Tell Me Why Review
Once upon a time there were two mischievous little goblins. They worked tirelessly to help the beautiful princess keep her hideaway in the woods liveable and together they were hard-up but happy. Everything felt almost like a fairy tale… until it got very real. Tell Me Why is the story of what happens after once upon a time, and of the dangers of romanticizing the past.
People will talk a lot about Tell Me Why’s transgender main character, Tyler, and rightfully so. This is the first time a trans character has been in the spotlight of a game from a major studio. That’ll get a lot of praise, and maybe a bit of hate. It’s almost shame that it’ll take the focus of so much discussion, because the characters here are as real as they come. This isn’t an “LGBT game”, whatever that might be, and at no point did it feel like it. It’s a game like any other, dealing with issues we all can understand.
But it’s more than that. It’s a culmination of two generations of this kind of narrative-focussed adventure game. If The Walking Dead legitimized this genre, Tell Me Why perhaps brings it closer to perfection than it has ever been. This is what a grown-up story feels like in video game form. This is the bar.

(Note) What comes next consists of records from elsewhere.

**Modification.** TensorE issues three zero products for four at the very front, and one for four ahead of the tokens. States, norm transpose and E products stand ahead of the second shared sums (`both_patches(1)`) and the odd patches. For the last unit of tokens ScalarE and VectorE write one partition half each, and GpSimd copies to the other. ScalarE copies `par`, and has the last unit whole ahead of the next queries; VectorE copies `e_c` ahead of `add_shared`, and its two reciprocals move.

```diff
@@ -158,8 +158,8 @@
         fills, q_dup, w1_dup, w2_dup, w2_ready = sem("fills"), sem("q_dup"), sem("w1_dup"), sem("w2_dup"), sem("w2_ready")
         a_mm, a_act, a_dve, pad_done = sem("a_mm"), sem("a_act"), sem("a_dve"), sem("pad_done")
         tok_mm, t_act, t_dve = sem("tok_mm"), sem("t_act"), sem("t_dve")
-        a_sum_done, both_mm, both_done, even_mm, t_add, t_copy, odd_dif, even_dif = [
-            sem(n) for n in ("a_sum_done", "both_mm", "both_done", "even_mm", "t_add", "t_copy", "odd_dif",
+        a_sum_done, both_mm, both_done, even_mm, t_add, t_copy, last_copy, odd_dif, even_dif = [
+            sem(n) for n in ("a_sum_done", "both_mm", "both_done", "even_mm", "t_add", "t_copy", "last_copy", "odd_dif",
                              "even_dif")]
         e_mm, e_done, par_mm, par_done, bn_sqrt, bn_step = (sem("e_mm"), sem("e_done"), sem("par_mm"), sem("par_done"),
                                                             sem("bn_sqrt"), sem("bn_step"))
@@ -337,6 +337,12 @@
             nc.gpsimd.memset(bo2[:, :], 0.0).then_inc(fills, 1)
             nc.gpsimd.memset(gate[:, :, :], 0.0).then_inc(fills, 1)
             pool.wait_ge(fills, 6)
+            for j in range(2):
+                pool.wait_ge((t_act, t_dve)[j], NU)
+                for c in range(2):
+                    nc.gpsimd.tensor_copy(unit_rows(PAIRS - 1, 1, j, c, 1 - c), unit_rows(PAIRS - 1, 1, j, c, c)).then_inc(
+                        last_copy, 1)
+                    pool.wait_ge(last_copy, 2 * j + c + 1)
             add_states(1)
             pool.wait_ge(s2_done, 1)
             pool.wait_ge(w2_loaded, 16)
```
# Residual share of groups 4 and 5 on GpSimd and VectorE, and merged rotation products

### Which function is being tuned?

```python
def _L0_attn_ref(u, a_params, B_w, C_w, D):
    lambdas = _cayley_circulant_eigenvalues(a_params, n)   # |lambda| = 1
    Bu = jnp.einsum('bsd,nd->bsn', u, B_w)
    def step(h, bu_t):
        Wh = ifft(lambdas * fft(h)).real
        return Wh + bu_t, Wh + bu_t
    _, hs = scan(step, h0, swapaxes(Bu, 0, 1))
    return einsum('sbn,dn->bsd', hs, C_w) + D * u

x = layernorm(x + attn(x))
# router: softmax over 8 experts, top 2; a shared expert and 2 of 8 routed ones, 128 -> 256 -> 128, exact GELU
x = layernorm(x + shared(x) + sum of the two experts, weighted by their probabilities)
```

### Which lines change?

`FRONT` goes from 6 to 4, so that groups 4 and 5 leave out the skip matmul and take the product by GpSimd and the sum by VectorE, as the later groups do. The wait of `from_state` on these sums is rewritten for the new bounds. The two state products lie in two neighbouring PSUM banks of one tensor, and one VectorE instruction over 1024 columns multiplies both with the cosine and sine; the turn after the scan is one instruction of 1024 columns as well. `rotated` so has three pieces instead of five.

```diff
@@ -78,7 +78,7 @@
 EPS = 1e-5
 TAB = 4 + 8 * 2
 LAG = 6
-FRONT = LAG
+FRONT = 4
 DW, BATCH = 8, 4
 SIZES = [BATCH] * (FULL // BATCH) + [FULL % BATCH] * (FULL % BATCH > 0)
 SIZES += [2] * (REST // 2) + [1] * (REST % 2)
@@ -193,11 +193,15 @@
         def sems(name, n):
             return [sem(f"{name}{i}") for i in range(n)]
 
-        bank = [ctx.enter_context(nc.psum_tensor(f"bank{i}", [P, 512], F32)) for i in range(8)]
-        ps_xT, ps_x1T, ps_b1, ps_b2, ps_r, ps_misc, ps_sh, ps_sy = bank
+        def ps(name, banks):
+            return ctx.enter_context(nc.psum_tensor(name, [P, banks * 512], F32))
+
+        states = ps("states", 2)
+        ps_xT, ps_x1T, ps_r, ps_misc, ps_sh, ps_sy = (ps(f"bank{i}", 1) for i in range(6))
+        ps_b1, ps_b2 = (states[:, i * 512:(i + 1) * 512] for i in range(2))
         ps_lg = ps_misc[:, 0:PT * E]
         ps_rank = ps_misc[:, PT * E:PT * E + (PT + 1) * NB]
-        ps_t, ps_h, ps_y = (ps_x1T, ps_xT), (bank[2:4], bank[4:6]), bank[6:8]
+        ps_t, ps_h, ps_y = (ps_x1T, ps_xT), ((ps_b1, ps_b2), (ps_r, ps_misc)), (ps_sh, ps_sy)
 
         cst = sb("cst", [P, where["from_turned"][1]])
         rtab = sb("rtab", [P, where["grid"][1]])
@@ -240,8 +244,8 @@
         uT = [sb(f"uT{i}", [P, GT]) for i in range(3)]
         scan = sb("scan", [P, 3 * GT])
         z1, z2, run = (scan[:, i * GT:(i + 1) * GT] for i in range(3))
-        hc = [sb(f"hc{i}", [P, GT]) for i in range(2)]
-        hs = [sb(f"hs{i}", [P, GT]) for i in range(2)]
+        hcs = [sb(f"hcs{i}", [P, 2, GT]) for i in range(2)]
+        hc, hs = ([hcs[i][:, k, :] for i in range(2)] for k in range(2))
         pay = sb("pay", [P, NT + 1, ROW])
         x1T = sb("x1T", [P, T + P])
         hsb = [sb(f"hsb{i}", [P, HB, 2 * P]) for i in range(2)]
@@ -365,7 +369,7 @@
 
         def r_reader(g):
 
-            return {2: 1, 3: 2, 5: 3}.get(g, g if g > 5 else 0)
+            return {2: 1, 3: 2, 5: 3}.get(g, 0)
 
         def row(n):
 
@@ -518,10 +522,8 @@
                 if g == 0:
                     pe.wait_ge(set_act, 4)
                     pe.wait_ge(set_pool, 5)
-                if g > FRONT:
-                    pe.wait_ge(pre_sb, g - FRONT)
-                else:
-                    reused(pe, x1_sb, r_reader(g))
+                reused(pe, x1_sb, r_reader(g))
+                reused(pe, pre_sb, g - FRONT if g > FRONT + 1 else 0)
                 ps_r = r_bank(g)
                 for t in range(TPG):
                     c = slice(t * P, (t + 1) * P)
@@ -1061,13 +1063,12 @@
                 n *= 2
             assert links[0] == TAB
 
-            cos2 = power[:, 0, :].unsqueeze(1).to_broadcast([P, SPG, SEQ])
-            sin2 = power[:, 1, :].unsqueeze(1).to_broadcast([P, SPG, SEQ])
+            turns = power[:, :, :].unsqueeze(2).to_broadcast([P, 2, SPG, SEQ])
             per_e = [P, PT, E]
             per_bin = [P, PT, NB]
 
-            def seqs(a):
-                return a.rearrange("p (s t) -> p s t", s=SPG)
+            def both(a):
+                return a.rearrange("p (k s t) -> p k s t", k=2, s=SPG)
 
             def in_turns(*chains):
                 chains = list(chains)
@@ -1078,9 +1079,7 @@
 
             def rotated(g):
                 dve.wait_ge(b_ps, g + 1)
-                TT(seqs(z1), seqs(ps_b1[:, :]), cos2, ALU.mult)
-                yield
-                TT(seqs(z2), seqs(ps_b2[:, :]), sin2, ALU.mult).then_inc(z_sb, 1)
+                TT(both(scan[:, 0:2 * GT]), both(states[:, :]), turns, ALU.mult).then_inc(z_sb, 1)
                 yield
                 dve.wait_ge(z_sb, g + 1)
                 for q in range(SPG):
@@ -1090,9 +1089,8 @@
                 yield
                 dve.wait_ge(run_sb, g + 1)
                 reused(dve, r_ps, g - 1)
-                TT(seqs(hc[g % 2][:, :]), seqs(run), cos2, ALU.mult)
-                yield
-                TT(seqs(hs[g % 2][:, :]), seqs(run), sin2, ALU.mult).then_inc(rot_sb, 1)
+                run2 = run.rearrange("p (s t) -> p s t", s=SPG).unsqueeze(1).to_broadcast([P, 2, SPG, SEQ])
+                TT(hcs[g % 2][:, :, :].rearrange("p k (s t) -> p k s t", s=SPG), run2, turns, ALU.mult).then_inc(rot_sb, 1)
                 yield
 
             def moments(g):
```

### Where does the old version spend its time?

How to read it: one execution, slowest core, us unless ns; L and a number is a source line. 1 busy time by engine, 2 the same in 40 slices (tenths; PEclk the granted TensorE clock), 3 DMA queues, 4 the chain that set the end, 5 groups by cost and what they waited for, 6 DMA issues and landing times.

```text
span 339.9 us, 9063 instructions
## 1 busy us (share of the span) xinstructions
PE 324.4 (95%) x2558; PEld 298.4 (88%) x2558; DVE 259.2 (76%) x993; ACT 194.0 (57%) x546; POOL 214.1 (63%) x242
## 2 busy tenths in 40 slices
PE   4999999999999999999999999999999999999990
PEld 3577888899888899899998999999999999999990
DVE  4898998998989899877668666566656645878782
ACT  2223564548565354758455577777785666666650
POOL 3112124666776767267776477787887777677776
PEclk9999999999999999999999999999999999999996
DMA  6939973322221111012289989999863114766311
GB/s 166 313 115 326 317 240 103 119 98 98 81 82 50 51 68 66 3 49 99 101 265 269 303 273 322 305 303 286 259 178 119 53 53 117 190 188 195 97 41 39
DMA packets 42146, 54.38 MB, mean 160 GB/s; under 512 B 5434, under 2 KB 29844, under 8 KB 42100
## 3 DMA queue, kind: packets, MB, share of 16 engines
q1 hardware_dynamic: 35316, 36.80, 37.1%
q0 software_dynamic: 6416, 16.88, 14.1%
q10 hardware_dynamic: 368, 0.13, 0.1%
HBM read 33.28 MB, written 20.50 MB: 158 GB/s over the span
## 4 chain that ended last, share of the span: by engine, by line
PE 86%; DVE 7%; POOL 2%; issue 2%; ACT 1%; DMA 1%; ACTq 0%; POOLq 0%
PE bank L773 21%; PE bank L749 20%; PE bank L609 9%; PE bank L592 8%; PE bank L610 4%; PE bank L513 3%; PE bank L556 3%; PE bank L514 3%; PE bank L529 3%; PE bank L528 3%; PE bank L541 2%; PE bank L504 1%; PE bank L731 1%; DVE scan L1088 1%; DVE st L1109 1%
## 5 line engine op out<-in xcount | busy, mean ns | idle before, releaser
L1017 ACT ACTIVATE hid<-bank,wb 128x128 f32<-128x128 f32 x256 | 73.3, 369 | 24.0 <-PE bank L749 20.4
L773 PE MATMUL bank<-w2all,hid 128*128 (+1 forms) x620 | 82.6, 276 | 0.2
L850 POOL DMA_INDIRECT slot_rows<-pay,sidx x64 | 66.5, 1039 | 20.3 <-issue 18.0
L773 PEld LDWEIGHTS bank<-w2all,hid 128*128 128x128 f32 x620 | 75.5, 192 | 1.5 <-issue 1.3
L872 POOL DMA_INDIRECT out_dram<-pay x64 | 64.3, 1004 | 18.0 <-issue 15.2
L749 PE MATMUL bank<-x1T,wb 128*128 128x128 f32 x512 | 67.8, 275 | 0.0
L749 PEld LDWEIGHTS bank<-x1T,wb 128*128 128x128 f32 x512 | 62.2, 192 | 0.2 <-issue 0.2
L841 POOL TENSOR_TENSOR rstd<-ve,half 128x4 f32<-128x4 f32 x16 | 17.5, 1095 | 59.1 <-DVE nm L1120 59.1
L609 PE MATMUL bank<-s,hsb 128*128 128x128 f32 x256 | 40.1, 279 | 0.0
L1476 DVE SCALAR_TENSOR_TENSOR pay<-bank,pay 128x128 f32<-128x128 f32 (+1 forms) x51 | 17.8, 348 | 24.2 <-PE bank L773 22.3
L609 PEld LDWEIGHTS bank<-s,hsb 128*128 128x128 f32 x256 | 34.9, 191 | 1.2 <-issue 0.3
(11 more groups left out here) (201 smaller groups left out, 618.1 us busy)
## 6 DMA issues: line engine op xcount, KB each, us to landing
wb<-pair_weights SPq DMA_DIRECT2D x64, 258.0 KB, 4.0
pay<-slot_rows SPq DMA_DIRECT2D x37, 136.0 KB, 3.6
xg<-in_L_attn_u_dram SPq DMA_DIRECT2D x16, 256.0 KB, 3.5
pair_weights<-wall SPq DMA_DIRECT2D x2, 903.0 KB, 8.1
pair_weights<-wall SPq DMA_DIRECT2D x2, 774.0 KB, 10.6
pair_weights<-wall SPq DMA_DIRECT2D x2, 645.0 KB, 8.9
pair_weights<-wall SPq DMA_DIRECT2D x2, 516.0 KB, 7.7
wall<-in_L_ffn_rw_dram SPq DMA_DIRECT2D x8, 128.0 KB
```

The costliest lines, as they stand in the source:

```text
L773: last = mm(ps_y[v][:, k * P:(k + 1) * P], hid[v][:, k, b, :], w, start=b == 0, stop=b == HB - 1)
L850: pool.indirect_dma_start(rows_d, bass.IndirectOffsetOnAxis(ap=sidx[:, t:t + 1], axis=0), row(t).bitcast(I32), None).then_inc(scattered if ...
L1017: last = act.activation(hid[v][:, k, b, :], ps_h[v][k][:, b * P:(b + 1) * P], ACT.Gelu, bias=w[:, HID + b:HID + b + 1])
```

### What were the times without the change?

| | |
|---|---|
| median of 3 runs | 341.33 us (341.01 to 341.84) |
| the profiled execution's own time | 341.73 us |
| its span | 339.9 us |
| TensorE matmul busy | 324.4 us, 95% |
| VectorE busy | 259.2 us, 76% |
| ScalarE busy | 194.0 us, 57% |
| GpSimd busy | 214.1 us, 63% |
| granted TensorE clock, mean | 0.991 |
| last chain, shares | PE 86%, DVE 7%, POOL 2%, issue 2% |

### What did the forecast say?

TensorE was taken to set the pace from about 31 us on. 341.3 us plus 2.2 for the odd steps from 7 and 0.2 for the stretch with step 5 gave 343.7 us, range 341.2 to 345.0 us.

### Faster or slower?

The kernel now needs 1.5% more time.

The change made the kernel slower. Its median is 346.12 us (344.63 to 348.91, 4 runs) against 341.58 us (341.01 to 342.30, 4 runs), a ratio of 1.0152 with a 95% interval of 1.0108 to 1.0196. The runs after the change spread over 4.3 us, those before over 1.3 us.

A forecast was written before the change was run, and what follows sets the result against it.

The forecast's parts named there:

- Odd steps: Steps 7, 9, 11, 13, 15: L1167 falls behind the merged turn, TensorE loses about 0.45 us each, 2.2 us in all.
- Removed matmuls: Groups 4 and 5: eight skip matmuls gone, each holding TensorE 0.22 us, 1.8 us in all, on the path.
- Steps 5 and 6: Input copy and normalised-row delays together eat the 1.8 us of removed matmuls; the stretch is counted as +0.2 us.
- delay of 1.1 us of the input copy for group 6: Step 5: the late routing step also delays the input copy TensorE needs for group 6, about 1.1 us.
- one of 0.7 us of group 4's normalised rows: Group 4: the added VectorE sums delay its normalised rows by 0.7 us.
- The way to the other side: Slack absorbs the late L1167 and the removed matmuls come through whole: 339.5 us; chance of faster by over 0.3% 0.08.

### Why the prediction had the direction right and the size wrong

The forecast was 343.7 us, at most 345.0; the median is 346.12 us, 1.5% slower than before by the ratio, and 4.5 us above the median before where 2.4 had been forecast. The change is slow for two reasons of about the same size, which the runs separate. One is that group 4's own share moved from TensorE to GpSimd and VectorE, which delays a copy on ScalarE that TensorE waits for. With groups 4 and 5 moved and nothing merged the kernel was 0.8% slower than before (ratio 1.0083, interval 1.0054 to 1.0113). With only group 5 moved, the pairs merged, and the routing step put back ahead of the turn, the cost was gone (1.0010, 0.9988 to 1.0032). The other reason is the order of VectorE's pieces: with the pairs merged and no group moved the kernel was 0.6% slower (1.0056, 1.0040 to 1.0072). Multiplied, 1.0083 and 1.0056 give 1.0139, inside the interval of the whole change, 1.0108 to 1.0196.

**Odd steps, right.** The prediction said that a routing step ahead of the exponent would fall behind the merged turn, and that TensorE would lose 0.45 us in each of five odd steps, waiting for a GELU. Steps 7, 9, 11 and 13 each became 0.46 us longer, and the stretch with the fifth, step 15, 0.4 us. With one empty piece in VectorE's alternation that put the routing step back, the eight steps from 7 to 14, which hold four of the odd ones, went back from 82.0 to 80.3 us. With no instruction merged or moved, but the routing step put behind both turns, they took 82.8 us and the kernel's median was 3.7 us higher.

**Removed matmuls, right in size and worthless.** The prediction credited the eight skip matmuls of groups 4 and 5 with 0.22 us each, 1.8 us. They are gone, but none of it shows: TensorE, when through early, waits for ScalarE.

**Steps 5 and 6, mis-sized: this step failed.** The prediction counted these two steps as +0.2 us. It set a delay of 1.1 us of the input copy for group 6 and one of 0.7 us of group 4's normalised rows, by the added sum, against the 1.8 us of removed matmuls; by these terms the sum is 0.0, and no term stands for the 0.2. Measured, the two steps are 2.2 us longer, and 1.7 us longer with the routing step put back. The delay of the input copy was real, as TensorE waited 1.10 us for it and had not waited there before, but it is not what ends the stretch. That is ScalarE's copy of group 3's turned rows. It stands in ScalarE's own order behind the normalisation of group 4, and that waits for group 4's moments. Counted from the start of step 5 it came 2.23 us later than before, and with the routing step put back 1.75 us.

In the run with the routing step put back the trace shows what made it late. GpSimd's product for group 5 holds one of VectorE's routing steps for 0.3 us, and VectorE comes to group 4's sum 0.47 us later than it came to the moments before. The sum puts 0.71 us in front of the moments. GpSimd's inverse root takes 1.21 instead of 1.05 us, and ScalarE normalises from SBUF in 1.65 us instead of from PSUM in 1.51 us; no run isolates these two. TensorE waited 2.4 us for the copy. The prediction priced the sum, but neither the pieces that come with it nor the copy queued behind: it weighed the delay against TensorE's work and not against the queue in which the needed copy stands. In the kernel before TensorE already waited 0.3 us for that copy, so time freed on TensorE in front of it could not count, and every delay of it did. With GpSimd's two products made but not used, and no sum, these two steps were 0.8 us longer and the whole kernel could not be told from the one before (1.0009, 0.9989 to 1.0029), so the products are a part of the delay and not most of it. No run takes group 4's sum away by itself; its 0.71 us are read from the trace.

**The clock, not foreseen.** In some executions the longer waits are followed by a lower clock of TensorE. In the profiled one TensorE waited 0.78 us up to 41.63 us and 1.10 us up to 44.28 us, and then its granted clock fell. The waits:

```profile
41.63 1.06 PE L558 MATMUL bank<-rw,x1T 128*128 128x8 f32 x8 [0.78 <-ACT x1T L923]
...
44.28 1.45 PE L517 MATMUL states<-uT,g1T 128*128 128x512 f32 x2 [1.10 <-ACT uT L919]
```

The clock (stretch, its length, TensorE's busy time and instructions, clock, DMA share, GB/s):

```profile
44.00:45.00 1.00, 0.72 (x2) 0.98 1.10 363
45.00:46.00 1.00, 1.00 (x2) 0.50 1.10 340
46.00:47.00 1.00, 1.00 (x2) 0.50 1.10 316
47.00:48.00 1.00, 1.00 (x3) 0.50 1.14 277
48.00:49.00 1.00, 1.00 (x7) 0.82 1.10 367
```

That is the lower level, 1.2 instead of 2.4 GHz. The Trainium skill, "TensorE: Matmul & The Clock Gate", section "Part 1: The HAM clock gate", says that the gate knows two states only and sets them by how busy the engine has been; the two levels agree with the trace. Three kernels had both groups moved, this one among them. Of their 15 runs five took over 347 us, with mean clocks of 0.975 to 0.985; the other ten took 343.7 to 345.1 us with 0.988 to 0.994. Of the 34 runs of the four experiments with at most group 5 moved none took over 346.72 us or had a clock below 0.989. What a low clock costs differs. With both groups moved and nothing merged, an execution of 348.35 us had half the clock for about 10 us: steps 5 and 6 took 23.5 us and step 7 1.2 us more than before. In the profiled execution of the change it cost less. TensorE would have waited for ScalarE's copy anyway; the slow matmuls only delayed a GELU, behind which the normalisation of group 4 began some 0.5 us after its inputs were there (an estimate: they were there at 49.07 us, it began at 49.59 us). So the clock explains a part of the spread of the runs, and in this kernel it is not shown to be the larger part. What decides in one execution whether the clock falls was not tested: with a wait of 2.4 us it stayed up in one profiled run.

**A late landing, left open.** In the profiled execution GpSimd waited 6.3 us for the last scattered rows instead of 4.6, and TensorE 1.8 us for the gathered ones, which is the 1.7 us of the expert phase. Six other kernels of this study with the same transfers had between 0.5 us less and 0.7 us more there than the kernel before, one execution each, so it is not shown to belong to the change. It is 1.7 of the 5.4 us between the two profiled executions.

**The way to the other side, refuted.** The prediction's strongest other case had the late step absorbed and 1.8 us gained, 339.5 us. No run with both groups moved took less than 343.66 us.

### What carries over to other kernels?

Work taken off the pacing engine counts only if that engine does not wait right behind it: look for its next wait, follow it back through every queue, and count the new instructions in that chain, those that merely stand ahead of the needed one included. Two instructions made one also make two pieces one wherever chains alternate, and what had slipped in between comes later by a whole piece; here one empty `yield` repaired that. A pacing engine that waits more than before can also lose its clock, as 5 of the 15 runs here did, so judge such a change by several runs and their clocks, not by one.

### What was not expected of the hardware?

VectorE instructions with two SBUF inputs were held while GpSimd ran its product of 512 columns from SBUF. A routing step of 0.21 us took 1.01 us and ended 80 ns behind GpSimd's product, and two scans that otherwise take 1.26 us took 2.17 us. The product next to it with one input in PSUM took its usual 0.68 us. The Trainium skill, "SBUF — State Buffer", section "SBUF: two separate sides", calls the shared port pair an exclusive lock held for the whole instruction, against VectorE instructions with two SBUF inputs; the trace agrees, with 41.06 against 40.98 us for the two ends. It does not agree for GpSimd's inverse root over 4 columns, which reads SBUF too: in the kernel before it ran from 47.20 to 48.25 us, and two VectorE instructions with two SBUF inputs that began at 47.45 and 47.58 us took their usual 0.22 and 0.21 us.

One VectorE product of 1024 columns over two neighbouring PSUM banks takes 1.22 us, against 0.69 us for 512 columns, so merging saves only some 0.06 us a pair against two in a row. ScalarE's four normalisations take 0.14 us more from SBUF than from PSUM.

It’s not perfect and it won’t convert anybody who has struggled with the genre in the past. Despite all that, this is a more than fine addition to the Xbox Games Studios output.
Tell Me Why it hurts
These games live and die on their characters, and Tyler and Alyson are a perfect entry into their world. Apart for a decade, they are reunited to clean up and sell their childhood home. Getting to know them through memories of their time there and their interactions together is a joy, but it quickly becomes clear that their past isn’t all it seems to be.
This is helped through the addition of a series of fairy stories that they used to share with their mother. As youngsters they’d act out the characters of the mischievous goblins, using it to make chores more fun.
And the more time they spend together, the more the pair fall back into their old inquisitive ways. Soon they are questioning everything that has led them to this point.
Their ‘voice’, which allows them to share thoughts, memories and feelings, lets them see old memories as though watching a movie. Sometimes their memories are different, sometimes wildly so.
Delos Crossing, Alaska is well-realised and interesting. You feel the oppression of small town life – of everybody knowing everybody else’s business and families that spend generations in one spot, unable to leave but unable to make anything for themselves. The minor characters add a lot to this. They’re all three dimensional and each have their input in the twin’s mystery.
Those just in it for the mystery may find themselves a little underwhelmed by the final revelations, but I think it would be impossible to be underwhelmed by the journey there.
Twins on trial
Like all of Dontnod’s games, you control the twins as they explore, speak to or characters and pick up items. There are collectibles to look out for, but honestly it’s just quite pleasant hearing descriptions of items and reliving old memories. Because of the nostalgic nature of the game, you find yourself becoming increasingly interested in where these guys have come from. It’s not always an easy ride.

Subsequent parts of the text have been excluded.